AKP’nin eli kolu bağlı! Emekçinin krizden çıkışı kendi politikasının eseri olacak!
AKP iktidarından çeşitli isimler ardı ardına çıkıp spekülatörlerden dert yanıyor, dış güçlerden şikâyet ediyor ve sonunda hiçbir şey yapmayarak oturdukları yerde oturuyorlar. Eli kolu bağlı oturuyorlar çünkü devletin ekonomideki rolünü de gücünü de sıfırladılar. “Serbest piyasa”ya iman ediyorlar ve patronların çıkarına sonuna kadar bağlılar. En son şeker fabrikalarının satışıyla birlikte tüm ekonomiyi piyasa anarşisine teslim ettiler. Oysa bu gidişatı durdurmak için, bankaları kamulaştırıp tek bir devlet bankası ile ekonomiyi kontrol altına almaları, serbest döviz ticaretini yasaklamaları, kapitalist bir dev kumarhane olan borsayı kapatmaları gerekirdi. Tüm özelleştirilmiş olan KİT’lerin yeniden kamulaştırılması ve bu kamulaştırma programının kilit sanayilere doğru genişletilmesi gerekirdi. Devrimci İşçi Partisi bu önlemleri öteden beri savunan tek partidir ve tüm gidişat bizleri haklı çıkartmaktadır.
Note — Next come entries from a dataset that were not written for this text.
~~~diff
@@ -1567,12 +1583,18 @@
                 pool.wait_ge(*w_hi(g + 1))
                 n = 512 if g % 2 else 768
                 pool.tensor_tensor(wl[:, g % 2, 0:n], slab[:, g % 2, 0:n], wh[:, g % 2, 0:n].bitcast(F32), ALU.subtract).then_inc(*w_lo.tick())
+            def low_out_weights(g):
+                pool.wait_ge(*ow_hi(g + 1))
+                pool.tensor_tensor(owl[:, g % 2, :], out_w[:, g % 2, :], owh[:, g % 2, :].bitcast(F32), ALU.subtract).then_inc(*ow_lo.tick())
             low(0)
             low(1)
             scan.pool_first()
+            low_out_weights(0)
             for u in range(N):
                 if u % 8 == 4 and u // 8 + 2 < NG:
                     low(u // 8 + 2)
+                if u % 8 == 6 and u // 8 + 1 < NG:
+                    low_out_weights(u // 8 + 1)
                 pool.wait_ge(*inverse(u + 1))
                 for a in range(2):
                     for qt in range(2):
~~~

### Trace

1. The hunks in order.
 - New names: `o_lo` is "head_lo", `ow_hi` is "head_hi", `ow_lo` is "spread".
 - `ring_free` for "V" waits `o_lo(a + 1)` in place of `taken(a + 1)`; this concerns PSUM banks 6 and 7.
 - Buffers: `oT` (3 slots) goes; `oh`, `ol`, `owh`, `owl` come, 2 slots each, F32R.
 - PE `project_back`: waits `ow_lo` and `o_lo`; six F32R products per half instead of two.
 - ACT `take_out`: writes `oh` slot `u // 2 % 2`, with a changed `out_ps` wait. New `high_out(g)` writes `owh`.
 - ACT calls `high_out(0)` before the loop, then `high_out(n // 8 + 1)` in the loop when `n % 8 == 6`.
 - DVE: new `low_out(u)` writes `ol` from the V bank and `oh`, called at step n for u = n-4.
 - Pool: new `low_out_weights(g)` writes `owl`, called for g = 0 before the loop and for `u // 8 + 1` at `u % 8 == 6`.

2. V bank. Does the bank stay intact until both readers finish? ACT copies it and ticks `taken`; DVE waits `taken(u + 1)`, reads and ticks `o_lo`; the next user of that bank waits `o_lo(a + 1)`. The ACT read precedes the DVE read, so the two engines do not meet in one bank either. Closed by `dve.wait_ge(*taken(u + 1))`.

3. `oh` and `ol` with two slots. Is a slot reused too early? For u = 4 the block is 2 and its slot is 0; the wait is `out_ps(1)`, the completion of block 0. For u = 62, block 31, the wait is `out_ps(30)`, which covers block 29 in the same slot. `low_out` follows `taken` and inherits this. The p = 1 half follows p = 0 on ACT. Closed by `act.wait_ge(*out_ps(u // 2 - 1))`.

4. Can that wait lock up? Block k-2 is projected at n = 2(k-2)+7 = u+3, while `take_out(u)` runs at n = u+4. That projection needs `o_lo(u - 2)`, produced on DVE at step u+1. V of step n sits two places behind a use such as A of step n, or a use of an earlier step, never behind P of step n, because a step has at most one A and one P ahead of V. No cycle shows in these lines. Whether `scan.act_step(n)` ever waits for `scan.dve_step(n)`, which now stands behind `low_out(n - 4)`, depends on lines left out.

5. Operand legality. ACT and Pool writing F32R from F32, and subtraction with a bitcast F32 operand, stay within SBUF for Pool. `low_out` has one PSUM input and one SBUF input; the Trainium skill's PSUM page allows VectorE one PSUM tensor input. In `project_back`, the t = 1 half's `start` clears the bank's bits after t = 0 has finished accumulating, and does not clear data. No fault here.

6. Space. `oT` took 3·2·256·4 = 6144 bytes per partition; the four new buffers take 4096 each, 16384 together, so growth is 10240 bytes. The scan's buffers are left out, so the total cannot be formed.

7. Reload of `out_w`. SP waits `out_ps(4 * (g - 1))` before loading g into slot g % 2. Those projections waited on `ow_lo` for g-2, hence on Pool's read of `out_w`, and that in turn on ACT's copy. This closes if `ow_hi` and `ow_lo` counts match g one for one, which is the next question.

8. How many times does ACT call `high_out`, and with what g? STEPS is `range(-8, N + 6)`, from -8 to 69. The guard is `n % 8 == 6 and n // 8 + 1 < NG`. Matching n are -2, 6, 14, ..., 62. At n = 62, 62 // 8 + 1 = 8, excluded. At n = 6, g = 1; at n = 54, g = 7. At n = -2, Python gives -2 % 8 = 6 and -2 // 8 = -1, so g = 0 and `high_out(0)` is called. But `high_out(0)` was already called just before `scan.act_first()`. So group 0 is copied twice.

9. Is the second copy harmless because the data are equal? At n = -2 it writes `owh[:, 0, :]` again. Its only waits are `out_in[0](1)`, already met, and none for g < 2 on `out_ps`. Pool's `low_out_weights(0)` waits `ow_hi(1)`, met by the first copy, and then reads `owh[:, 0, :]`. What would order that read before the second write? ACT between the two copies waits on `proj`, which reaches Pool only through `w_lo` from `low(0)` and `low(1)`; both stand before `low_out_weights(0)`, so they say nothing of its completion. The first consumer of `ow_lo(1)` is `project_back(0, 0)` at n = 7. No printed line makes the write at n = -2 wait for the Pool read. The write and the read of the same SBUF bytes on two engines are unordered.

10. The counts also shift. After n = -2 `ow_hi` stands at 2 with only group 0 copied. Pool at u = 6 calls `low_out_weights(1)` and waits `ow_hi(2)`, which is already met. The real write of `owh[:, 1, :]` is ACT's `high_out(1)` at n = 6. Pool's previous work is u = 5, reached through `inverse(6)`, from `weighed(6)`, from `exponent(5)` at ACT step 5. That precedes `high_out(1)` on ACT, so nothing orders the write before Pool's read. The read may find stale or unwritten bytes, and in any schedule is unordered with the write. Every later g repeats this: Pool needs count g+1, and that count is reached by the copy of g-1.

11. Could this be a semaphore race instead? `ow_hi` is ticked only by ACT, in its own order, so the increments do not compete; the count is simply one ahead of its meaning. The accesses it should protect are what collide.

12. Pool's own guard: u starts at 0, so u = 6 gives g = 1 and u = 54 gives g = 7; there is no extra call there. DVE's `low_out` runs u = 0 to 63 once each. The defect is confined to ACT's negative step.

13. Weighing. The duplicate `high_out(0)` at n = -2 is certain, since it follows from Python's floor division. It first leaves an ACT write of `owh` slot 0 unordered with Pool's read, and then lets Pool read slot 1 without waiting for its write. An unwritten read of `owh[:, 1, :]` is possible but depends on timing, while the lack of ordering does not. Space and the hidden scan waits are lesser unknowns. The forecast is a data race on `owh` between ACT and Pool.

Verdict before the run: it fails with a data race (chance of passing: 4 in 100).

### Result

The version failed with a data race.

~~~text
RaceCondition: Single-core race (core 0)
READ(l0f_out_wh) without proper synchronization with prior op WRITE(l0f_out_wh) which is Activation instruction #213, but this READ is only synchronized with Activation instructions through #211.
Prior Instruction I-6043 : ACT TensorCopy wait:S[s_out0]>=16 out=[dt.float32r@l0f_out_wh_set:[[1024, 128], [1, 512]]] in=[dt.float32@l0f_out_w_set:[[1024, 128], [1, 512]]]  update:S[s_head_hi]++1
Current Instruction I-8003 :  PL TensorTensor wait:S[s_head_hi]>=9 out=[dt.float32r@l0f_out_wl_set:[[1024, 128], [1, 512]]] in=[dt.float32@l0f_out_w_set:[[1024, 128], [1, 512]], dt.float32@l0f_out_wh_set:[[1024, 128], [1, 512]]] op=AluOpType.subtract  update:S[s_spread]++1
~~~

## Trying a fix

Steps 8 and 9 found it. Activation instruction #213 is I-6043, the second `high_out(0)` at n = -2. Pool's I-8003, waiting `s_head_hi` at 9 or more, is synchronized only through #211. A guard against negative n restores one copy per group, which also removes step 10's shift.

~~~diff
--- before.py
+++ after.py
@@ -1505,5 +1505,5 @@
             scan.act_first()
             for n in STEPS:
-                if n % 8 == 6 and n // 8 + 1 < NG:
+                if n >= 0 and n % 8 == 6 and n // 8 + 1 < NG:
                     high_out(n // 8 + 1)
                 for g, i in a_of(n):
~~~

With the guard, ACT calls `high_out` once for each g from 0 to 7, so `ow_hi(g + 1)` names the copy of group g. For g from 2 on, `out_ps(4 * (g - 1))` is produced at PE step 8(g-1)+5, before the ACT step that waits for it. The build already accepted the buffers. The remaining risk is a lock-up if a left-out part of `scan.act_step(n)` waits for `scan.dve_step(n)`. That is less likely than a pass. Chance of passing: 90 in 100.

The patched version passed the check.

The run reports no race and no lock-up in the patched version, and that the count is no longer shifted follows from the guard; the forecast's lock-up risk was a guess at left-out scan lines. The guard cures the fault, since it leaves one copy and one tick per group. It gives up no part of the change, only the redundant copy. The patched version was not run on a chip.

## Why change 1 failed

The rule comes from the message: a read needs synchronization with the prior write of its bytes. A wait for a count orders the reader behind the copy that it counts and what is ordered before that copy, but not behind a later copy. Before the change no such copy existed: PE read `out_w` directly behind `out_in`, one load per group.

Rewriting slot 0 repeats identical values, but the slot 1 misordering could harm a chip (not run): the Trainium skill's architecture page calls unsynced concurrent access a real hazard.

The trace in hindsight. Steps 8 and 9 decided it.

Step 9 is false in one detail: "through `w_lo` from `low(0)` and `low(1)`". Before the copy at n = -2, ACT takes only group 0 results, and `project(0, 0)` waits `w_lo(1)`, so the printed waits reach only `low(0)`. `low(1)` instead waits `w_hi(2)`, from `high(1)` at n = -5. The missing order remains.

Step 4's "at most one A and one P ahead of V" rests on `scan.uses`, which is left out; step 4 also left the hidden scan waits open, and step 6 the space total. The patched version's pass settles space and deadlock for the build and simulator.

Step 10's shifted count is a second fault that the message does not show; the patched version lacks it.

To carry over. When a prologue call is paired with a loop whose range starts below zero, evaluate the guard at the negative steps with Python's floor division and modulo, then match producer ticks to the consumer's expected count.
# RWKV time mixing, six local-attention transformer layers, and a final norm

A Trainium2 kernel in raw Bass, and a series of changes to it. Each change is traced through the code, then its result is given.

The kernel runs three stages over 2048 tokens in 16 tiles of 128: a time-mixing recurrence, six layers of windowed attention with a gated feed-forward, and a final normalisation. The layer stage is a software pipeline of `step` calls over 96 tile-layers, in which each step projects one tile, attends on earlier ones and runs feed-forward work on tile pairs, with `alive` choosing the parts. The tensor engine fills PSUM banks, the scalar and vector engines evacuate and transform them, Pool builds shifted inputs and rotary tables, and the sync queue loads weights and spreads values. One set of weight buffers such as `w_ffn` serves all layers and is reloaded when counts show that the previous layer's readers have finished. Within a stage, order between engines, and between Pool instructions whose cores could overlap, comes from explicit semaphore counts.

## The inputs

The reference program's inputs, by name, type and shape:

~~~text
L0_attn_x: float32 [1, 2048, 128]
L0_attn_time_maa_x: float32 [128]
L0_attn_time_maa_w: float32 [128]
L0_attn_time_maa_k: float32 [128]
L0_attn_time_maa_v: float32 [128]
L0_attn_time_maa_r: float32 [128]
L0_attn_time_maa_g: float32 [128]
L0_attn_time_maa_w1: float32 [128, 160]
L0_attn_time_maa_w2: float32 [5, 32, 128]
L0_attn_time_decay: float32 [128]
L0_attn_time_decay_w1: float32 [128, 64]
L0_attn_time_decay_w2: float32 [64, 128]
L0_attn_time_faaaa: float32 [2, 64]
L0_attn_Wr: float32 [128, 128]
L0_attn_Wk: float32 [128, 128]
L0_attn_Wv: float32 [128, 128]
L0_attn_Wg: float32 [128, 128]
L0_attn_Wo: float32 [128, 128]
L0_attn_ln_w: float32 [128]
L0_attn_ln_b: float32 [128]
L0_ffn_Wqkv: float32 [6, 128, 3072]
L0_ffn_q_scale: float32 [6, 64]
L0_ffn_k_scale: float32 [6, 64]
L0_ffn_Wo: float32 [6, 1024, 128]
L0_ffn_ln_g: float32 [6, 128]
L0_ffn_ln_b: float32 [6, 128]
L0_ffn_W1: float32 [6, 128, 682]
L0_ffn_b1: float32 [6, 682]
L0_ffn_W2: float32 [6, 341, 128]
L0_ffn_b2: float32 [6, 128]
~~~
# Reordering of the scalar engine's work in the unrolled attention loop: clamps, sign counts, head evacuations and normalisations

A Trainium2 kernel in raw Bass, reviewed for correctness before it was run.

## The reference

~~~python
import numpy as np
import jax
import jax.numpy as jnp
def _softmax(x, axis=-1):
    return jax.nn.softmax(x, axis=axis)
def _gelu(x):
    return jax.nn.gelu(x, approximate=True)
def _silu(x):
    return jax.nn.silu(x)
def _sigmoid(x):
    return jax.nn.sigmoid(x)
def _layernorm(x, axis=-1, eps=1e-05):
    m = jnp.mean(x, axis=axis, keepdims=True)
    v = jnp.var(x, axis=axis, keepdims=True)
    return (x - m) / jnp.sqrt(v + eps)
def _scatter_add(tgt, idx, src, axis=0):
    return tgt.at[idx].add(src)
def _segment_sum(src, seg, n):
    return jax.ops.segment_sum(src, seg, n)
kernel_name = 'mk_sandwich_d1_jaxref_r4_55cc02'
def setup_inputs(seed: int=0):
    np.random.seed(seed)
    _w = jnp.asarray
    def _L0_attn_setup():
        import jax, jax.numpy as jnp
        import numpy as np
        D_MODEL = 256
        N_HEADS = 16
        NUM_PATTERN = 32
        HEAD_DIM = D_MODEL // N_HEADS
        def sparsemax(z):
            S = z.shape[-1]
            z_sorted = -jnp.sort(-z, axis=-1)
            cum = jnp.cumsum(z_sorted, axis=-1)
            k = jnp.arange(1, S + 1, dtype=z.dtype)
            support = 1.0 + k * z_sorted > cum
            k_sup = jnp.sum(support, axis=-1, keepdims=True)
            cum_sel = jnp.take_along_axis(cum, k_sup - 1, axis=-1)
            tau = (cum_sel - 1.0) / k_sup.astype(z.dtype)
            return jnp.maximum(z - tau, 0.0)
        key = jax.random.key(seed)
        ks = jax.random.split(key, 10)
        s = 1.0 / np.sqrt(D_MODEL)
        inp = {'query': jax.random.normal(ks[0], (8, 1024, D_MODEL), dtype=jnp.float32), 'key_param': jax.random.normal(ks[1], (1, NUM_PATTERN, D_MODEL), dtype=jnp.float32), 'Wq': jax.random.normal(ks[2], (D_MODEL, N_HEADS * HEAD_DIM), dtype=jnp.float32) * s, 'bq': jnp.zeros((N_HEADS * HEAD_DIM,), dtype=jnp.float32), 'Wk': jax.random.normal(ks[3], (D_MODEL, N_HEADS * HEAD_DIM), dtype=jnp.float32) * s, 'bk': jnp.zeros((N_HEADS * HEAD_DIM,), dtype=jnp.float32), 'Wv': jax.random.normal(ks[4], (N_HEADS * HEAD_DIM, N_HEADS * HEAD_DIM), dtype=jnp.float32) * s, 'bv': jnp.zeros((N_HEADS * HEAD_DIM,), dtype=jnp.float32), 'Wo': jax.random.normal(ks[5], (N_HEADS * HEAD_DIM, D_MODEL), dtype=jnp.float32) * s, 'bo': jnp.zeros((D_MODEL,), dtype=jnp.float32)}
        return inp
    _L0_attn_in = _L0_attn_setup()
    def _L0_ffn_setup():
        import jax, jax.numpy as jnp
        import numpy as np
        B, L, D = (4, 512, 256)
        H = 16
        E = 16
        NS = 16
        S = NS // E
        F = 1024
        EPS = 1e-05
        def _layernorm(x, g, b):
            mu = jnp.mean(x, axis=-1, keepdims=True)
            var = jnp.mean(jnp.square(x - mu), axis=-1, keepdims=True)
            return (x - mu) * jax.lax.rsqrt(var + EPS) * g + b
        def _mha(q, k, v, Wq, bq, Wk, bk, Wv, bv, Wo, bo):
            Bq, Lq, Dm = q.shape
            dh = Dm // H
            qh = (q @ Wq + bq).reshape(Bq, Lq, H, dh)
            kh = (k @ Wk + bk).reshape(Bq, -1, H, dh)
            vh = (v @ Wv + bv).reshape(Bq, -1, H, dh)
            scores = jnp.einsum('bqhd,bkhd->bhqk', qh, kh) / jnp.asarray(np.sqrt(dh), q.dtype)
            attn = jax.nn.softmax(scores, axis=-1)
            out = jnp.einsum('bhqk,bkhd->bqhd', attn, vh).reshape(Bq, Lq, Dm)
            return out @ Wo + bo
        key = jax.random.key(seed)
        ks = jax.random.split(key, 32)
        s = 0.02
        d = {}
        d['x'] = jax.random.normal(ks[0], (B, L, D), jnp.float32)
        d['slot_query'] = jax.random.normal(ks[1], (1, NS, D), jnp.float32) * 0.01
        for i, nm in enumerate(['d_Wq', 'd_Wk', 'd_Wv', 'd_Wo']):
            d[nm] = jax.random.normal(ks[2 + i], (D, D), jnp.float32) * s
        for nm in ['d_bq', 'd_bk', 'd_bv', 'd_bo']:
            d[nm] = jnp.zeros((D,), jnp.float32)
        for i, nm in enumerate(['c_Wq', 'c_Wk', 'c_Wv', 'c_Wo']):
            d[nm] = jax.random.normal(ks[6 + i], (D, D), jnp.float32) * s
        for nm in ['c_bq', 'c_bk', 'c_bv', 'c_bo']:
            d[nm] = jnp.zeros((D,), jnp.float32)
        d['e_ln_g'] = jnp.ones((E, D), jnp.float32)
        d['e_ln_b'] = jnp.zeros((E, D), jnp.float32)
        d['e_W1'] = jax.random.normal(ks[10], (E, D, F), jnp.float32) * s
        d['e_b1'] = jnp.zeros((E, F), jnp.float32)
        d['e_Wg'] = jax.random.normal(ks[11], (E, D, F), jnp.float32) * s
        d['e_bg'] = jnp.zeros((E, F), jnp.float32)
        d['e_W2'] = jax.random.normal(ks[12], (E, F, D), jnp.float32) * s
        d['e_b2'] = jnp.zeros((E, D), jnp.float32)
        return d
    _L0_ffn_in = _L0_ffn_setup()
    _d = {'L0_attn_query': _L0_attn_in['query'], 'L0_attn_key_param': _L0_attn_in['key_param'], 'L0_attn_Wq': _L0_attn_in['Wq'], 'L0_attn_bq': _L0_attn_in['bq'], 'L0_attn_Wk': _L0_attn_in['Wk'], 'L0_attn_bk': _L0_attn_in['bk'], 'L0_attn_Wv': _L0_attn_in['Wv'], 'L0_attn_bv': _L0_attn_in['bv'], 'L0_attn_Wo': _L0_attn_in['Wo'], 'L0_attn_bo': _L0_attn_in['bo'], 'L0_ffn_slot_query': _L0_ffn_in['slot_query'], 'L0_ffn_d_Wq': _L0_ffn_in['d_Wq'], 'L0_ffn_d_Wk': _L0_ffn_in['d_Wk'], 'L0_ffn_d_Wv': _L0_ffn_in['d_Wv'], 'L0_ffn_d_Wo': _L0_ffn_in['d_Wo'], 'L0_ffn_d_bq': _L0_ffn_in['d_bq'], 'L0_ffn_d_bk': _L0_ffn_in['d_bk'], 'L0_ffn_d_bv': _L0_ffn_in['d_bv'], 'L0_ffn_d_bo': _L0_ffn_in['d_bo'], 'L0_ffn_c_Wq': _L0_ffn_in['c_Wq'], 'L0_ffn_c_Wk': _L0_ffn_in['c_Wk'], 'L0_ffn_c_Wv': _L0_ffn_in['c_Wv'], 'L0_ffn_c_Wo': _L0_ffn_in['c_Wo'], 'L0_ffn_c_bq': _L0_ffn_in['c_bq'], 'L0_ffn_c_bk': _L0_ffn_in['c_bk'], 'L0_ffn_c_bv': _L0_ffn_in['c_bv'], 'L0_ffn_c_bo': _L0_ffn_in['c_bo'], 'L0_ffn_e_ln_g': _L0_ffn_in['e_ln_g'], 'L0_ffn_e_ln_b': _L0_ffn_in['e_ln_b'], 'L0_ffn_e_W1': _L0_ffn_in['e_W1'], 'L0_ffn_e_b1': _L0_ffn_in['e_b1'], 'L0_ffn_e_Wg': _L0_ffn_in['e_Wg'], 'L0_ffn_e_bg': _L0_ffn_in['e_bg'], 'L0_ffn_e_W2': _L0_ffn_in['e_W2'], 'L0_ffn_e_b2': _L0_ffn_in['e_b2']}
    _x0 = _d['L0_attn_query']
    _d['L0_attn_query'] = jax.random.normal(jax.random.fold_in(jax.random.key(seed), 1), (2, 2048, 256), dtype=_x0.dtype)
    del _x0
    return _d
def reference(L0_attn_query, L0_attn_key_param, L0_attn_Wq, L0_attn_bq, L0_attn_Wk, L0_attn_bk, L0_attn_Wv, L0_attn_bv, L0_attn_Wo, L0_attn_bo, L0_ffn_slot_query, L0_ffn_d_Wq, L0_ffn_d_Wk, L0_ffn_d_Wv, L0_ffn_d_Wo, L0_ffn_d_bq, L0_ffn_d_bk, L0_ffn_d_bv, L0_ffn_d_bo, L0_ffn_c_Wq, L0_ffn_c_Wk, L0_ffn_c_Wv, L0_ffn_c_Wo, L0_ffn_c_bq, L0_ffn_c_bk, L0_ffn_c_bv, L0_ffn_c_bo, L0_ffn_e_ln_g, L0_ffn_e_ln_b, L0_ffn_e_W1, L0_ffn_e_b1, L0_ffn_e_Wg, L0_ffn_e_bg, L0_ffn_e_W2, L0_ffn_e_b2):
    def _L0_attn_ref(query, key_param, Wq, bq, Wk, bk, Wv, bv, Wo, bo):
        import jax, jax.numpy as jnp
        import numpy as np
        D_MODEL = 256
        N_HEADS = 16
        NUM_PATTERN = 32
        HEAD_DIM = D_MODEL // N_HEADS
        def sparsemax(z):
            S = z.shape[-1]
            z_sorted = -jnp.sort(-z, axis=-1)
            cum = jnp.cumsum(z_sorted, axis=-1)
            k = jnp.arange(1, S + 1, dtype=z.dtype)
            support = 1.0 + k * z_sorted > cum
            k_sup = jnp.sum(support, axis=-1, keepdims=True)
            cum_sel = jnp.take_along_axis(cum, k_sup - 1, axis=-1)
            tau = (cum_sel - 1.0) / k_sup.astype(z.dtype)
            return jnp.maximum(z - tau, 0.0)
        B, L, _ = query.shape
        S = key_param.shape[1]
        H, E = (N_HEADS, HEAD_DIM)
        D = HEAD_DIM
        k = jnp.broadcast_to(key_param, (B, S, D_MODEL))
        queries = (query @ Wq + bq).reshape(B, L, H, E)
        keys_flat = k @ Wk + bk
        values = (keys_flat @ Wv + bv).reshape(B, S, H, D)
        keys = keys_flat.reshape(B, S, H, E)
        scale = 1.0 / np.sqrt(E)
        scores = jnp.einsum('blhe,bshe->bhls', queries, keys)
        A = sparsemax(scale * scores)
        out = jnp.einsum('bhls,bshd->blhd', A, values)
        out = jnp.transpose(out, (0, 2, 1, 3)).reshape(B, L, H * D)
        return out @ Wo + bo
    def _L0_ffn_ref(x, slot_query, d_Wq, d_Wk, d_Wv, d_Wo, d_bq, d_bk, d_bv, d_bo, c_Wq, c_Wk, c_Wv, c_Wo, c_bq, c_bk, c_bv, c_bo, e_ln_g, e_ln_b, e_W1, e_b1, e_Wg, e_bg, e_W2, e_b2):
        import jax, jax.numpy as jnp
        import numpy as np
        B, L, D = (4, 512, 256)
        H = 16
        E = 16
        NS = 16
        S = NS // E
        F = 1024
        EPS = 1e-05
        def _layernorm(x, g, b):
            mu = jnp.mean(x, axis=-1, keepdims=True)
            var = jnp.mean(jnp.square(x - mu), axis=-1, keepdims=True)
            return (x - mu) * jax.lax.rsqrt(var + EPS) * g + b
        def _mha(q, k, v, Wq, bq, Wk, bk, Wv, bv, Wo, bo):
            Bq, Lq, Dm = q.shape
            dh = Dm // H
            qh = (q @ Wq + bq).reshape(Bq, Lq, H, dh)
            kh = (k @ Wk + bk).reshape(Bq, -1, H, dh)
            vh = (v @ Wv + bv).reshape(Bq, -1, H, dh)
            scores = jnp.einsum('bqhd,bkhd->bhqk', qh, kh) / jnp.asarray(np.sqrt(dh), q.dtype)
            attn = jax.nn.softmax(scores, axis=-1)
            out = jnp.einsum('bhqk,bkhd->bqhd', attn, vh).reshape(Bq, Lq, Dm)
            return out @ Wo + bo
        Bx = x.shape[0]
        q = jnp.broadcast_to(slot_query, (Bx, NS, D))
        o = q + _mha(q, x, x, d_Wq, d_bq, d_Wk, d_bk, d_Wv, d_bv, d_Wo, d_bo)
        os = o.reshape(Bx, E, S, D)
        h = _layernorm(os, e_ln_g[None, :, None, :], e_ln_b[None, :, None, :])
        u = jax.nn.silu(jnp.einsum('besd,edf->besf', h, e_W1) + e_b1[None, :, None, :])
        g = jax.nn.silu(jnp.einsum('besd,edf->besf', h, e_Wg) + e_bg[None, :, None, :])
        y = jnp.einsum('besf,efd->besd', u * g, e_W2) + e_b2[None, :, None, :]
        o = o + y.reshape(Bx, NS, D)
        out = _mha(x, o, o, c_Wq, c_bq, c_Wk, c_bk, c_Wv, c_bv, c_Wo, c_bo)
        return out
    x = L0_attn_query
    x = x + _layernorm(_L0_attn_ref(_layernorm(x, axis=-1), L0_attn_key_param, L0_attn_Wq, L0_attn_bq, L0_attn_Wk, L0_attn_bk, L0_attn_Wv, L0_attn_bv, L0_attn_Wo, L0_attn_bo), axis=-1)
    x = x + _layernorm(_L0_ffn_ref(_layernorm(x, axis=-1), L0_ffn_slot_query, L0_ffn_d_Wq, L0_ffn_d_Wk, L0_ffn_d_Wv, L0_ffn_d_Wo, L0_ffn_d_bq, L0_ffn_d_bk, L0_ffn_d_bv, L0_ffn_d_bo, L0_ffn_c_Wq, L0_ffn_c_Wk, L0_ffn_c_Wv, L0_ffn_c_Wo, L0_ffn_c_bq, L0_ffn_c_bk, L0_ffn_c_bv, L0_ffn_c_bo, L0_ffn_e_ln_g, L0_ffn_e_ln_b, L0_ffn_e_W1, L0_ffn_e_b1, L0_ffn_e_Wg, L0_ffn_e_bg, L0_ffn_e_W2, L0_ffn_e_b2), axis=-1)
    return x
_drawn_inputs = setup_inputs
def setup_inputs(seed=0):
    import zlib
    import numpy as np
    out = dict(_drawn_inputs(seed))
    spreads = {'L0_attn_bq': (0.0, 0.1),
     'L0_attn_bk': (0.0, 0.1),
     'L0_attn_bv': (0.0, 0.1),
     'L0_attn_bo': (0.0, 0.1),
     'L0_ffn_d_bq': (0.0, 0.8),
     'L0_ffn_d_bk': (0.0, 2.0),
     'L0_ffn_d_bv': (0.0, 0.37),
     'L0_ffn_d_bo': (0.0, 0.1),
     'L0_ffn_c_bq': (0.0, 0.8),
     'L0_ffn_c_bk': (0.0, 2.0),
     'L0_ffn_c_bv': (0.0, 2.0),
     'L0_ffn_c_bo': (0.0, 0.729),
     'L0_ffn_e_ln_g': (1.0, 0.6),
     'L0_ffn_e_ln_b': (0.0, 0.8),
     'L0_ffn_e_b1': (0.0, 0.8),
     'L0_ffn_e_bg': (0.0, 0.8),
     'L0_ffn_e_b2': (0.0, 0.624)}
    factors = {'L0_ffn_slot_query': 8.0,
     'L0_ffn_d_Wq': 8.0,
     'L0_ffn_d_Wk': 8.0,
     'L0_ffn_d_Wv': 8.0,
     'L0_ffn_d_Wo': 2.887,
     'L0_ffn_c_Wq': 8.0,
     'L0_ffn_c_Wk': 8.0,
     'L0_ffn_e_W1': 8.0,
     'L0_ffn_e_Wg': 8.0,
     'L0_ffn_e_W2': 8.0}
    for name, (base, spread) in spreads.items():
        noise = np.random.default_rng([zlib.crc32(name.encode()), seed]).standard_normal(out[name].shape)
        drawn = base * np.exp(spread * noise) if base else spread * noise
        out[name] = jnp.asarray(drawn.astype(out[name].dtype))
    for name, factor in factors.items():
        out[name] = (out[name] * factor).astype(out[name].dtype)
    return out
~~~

Ekonominin çöküntüye sürüklenmesine neden olan AKP’nin ise krizi durduracak bir politikası yoktur ve yapacağı tek şey faturayı emekçi halka kesmektir.
Erdoğan sermayenin önünü açıyor, faturayı emekçiye kesiyor
Grev yasağı da AKP iktidarının krizin faturasını işçilere kesmesinin bir yolu. Yasak kararının gerekçesi olarak grevin “milli güvenliği bozucu nitelikte” olması gösterilse de daha önceki grev yasaklarında olduğu gibi nasıl ve neden sorularının yine cevabı yok! Aranan cevabı Erdoğan’ın patronlara yaptığı konuşmalarında bulabiliriz. Erdoğan, geçtiğimiz yıl MÜSİAD toplantısında "öyle ikide bir kalkacak, hemen grev, bilmemne kusura bakma arkadaş" diyerek grev yasaklarıyla patronlara güvence vermişti. Bu yıl Nisan ayında ise Dış Ekonomik İlişkiler Konseyi kongresinde bir kez daha patronların karşısına geçen Erdoğan grev yasaklarını şöyle savundu: “Cumhurbaşkanı olarak şahsen muttali olduğum her meselede kimliğine bakmaksızın iş adamlarımızın önünü açmanın hep gayreti içinde bulunduk… Ama o günden bugüne eğer bu Olağanüstü Hal olmamış olsaydı, bak işte burada kısa bir süre önce Bursa'da bu tür yollara tevessül etmek isteyenler oldu. Biz nereden istifade ettik? Olağanüstü Hal'den. Biz oradaki yatırımcılarımızın önünü kesmek isteyenlere neyle müdahale ettik? Olağanüstü Hal ile, anında hemen oradaki grevi durdurduk.”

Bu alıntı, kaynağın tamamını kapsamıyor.